TASK TO COMPLETE:
Report all lines of the records that contain "enumerate".

+---+

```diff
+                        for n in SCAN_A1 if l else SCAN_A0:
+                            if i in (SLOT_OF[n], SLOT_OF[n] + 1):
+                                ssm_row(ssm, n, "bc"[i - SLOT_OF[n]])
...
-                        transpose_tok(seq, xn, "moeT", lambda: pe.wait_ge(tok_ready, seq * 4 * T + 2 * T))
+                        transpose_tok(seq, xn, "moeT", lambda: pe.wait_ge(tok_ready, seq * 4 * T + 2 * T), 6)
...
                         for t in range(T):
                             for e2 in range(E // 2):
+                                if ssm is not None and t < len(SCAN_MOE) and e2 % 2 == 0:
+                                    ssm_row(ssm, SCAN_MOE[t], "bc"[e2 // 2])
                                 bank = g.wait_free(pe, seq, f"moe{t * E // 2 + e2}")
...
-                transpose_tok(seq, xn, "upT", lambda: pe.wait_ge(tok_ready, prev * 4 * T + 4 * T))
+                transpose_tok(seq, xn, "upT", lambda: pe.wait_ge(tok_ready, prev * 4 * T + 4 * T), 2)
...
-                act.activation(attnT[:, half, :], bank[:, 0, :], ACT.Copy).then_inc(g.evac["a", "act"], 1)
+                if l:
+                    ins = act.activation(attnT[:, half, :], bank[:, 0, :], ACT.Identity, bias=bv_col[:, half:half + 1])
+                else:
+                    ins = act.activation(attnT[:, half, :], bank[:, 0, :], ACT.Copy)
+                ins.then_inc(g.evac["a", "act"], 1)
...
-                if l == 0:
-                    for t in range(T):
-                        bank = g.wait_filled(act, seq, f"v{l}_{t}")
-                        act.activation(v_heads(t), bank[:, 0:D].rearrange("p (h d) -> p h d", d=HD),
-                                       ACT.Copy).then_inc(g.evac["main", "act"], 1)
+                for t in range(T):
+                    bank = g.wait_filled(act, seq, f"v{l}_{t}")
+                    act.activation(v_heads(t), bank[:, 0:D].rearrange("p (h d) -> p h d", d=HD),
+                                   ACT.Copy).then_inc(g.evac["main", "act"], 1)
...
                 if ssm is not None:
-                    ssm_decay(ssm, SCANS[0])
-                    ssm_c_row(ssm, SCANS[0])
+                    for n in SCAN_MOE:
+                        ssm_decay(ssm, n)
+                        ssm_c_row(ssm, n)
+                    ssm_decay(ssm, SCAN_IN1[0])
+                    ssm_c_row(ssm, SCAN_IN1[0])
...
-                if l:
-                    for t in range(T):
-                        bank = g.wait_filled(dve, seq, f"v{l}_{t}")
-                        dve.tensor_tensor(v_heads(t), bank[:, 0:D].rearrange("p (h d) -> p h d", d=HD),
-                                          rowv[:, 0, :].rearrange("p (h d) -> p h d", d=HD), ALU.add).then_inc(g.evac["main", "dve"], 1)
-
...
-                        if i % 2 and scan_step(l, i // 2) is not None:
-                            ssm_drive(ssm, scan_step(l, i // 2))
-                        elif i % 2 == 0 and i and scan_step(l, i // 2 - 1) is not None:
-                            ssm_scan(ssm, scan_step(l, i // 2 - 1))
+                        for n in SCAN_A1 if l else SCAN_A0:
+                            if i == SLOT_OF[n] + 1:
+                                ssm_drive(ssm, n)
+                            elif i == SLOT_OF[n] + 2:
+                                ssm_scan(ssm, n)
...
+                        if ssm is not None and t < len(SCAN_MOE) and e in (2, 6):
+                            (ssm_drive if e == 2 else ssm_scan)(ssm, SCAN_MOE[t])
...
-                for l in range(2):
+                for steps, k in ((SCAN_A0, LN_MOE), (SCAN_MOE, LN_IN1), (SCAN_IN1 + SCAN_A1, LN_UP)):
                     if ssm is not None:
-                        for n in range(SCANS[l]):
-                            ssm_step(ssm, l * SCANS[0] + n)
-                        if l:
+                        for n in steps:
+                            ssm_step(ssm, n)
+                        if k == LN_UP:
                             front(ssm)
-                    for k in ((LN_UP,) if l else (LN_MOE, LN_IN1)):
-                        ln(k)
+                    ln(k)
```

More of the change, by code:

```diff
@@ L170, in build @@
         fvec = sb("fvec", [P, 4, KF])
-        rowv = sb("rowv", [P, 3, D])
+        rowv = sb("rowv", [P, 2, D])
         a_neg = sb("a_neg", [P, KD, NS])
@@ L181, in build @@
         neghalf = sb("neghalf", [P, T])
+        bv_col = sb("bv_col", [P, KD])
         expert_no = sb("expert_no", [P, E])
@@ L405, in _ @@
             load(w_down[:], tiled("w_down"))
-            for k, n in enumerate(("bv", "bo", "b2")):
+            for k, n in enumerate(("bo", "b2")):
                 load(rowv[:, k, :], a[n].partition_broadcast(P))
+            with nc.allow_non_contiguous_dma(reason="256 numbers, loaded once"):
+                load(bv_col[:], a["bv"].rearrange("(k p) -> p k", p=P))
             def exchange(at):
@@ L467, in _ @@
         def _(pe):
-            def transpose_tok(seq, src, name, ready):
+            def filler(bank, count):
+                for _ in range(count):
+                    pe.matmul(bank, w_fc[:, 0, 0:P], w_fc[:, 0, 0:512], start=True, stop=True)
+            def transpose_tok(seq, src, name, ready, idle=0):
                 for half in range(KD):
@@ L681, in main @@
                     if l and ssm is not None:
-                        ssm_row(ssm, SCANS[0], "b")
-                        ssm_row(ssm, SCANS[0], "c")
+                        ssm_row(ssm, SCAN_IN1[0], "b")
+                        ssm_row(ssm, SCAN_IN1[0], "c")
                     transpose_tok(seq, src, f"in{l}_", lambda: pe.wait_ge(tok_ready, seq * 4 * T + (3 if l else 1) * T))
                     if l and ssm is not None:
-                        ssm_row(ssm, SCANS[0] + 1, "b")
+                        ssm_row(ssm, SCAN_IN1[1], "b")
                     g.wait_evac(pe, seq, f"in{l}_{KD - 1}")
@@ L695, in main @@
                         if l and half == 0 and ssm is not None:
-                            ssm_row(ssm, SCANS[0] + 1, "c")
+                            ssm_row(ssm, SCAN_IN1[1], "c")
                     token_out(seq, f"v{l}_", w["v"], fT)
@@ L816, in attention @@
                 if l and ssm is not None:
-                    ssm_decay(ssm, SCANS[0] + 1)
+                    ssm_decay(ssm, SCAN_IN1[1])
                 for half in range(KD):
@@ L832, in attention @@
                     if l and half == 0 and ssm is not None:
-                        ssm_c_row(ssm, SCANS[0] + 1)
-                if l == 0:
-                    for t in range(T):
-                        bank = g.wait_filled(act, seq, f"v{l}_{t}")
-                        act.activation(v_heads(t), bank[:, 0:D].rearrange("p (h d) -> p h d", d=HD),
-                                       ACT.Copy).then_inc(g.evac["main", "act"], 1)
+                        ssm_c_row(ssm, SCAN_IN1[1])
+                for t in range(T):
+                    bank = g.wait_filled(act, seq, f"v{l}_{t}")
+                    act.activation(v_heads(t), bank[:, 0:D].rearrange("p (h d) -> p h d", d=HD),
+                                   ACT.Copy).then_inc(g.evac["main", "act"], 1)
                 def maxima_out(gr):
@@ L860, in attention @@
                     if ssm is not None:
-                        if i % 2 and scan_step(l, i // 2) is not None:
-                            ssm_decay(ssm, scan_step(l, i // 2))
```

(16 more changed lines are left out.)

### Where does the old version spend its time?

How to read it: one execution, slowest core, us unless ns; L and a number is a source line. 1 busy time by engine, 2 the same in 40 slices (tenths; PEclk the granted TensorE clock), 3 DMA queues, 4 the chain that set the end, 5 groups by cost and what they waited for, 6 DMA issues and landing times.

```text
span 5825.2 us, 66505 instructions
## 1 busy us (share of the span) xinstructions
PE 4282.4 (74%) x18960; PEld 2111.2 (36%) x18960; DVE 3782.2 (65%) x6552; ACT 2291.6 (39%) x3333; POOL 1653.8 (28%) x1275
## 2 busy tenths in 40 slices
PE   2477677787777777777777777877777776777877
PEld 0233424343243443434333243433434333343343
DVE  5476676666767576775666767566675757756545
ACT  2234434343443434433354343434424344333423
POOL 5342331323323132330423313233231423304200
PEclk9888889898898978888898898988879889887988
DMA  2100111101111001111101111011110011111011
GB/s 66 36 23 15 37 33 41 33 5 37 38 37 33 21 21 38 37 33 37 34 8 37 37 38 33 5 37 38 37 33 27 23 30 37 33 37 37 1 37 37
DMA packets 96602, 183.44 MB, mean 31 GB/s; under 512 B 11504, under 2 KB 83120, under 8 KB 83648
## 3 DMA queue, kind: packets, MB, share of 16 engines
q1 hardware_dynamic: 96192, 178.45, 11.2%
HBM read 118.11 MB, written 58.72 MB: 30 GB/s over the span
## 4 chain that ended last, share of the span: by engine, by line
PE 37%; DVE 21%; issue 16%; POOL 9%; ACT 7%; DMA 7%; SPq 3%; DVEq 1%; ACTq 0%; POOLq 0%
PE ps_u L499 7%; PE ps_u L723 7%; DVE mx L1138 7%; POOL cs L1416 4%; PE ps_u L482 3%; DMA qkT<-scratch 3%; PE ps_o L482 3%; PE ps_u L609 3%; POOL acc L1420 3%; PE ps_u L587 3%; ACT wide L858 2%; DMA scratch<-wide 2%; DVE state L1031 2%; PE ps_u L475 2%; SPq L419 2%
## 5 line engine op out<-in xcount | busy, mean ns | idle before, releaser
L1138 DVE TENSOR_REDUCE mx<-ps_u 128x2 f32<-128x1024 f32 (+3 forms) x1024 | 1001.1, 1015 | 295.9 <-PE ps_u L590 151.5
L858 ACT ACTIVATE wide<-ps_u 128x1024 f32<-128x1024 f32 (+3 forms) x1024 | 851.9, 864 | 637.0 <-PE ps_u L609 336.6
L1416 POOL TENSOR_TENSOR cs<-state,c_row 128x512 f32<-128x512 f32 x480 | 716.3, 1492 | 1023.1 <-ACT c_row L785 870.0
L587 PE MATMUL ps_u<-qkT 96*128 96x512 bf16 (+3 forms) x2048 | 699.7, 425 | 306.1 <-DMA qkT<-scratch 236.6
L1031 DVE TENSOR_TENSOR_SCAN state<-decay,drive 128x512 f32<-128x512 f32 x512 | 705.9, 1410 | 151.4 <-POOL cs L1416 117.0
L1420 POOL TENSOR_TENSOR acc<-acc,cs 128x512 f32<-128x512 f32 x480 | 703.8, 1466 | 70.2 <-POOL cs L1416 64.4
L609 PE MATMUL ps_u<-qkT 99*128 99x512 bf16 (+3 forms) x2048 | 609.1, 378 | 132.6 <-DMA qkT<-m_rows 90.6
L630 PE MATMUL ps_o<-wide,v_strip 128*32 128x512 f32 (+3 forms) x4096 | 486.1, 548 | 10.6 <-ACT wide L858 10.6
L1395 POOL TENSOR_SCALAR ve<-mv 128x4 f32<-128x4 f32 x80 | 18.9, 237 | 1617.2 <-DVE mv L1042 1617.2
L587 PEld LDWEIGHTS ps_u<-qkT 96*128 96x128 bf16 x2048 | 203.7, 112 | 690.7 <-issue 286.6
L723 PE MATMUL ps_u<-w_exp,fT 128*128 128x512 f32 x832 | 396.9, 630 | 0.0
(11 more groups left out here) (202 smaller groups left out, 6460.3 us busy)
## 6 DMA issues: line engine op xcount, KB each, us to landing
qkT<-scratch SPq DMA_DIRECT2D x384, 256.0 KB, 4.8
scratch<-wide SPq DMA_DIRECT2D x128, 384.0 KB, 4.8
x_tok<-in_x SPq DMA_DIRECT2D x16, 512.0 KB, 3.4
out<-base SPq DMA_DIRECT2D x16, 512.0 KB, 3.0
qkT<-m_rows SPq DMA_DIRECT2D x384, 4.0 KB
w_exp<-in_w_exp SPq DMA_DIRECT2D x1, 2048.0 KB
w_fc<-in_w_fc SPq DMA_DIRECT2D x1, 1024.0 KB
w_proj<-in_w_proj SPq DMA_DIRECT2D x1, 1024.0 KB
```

+---+

SOLVED EXERCISE:
-            for k, n in enumerate(("bv", "bo", "b2")):
+            for k, n in enumerate(("bo", "b2")):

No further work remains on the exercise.